Berdasarkan data dari Badan Pengelola Pendapatan dan Retribusi Daerah (BP2RD), realisasi retribusi parkir di Tanjungpinang selama beberapa tahun terakhir hanya berkisar 50 persen dari target yang ditetapkan. Padahal, jumlah juru parkir di kota ini terbilang banyak.
“Sudah beberapa tahun kita melihat data dari BP2RD, retribusi parkir ini selalu tidak tercapai. Kondisi ini mengindikasikan masih adanya kebocoran yang harus segera dibenahi,” ujar Adhafi dalam rapat tersebut.

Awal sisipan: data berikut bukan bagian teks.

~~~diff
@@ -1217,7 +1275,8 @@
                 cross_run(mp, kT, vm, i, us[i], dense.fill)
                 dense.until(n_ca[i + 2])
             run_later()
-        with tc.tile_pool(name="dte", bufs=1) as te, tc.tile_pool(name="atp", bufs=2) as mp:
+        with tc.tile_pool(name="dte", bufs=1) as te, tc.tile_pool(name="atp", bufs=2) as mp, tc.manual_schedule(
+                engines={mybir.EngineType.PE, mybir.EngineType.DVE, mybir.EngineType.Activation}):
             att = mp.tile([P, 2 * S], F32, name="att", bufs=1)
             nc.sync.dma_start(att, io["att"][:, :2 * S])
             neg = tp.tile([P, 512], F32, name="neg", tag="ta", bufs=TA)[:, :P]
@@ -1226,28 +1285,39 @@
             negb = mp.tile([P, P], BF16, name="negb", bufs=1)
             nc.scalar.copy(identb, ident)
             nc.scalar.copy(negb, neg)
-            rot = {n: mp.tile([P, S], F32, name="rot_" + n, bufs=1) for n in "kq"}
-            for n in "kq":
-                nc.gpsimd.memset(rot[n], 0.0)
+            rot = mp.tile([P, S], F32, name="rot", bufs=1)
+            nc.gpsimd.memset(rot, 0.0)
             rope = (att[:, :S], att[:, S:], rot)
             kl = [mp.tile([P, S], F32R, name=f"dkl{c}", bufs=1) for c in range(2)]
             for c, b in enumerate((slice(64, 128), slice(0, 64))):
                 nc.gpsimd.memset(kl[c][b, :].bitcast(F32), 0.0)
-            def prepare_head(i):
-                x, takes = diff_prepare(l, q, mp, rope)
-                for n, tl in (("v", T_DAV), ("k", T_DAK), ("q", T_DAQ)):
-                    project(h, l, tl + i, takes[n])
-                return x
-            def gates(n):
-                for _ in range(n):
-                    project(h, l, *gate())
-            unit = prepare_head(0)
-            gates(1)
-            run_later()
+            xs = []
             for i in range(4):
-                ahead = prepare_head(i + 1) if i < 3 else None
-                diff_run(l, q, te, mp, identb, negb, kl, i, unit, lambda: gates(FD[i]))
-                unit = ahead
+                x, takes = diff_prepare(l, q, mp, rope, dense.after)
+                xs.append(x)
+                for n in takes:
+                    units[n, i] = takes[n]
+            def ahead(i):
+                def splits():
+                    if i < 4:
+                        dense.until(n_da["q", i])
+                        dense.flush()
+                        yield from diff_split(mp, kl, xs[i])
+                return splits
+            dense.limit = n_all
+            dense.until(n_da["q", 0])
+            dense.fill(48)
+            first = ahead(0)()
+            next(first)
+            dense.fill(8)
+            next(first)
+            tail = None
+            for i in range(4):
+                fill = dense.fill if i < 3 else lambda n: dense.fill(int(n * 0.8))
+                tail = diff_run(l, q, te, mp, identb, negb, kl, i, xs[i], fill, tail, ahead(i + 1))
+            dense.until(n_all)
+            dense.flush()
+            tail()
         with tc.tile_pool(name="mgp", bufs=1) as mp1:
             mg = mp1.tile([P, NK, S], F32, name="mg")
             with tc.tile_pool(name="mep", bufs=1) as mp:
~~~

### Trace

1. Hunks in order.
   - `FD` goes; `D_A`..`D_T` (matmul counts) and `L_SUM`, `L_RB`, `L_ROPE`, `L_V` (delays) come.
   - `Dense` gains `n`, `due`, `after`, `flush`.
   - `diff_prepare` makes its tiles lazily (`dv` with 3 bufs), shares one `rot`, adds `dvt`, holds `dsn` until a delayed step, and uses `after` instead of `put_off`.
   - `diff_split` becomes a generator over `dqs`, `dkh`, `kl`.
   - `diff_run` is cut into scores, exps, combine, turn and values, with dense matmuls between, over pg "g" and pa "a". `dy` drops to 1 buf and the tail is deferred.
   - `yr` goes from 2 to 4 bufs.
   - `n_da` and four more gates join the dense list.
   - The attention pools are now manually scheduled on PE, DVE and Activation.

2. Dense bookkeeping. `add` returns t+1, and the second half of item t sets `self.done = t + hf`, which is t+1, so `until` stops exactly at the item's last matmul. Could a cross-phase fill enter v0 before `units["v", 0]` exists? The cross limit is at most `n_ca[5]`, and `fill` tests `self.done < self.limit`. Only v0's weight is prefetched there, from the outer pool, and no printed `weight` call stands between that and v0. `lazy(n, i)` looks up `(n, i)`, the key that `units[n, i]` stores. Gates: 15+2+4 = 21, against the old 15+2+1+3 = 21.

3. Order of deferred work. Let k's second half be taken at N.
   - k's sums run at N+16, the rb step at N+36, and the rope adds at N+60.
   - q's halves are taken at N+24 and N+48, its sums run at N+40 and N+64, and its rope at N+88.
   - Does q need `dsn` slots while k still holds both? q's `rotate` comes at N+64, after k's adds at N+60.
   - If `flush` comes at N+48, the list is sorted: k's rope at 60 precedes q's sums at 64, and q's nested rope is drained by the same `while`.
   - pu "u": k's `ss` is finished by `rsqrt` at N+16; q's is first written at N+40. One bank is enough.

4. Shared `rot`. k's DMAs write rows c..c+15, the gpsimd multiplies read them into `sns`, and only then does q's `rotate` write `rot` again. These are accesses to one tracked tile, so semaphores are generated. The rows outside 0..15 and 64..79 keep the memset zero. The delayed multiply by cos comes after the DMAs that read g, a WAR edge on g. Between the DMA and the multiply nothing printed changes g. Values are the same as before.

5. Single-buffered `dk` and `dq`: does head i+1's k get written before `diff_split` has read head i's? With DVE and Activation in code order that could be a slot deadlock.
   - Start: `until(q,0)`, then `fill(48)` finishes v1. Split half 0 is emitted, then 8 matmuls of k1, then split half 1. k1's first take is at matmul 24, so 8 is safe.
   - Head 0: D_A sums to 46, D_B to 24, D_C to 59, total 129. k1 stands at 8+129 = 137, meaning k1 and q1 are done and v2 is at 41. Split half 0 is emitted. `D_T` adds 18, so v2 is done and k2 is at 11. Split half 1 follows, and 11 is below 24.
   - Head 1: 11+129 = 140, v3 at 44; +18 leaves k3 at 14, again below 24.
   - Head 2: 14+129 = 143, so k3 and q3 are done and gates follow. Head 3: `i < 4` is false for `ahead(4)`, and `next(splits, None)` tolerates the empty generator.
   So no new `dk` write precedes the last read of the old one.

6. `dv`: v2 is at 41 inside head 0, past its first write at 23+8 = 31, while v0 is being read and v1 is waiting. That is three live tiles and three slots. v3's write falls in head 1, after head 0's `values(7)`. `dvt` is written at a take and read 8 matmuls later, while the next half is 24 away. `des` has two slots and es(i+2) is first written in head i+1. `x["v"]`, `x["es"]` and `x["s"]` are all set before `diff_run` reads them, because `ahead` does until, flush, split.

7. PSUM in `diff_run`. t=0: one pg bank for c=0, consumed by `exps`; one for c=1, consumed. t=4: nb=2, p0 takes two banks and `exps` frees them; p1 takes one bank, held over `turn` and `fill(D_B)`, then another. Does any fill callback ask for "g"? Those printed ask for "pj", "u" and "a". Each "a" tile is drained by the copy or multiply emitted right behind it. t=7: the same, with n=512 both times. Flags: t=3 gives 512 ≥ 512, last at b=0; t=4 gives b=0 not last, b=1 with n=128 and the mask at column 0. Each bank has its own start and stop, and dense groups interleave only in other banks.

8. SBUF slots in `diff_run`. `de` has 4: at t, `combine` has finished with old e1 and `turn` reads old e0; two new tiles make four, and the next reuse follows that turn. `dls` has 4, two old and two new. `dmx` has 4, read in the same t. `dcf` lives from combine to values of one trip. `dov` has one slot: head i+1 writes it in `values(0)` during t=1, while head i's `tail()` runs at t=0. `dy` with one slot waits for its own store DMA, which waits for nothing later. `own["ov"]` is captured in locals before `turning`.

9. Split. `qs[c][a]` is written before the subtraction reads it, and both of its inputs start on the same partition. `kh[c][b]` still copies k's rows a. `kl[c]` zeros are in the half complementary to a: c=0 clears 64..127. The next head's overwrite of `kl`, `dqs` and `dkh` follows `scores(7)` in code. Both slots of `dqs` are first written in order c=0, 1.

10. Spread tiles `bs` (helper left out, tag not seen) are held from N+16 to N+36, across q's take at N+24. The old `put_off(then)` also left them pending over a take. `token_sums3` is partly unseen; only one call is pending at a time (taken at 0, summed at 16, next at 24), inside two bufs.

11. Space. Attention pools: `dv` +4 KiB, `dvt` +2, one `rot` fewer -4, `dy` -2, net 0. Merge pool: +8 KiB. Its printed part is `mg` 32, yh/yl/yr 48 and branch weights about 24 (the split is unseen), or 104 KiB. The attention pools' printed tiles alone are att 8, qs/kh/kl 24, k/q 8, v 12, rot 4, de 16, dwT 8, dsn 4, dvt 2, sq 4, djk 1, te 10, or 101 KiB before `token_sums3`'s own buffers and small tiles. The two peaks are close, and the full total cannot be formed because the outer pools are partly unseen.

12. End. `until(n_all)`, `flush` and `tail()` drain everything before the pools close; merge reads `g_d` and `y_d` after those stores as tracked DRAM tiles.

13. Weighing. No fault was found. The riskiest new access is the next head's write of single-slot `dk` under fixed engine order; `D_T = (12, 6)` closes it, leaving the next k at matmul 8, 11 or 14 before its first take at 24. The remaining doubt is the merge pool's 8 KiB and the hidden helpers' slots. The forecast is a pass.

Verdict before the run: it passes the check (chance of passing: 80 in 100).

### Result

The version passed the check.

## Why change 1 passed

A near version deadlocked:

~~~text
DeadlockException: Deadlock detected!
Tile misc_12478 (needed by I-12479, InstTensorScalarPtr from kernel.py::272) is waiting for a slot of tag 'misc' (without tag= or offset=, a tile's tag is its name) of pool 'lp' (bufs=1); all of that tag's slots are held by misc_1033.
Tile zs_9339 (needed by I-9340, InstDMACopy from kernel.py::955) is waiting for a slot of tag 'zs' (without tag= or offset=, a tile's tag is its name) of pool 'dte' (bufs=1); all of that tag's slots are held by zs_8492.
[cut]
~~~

Adhafi menegaskan dirinya tidak sepakat jika pemerintah berencana menaikkan tarif parkir dalam waktu dekat. Menurutnya, persoalan utama bukan pada besaran tarif, melainkan pada sistem pengelolaan yang belum maksimal.
“Dengan tarif yang berlaku saat ini saja target belum tercapai. Jika tarif dinaikkan dua kali lipat tanpa perbaikan sistem, justru dikhawatirkan akan memperbesar potensi kebocoran dan penyalahgunaan oleh oknum juru parkir,” tegasnya.
Sebagai langkah konkret meningkatkan PAD, Adhafi mengusulkan agar Dishub berkolaborasi lebih intensif dengan Satuan Lalu Lintas (Satlantas) Polres Tanjungpinang. Penertiban parkir liar perlu digencarkan kembali melalui penegakan Peraturan Daerah (Perda) tentang parkir.
Menurutnya, kendaraan yang parkir di lokasi terlarang atau melanggar rambu-rambu dapat ditindak tegas melalui penderekan maupun penggembokan, sebagaimana pernah diterapkan sebelumnya.
“Dengan penegakan aturan yang konsisten dan pengawasan yang lebih ketat, saya optimistis kebocoran PAD dari sektor parkir yang telah terjadi selama bertahun-tahun dapat ditekan, sehingga pendapatan daerah Kota Tanjungpinang bisa meningkat,” pungkasnya.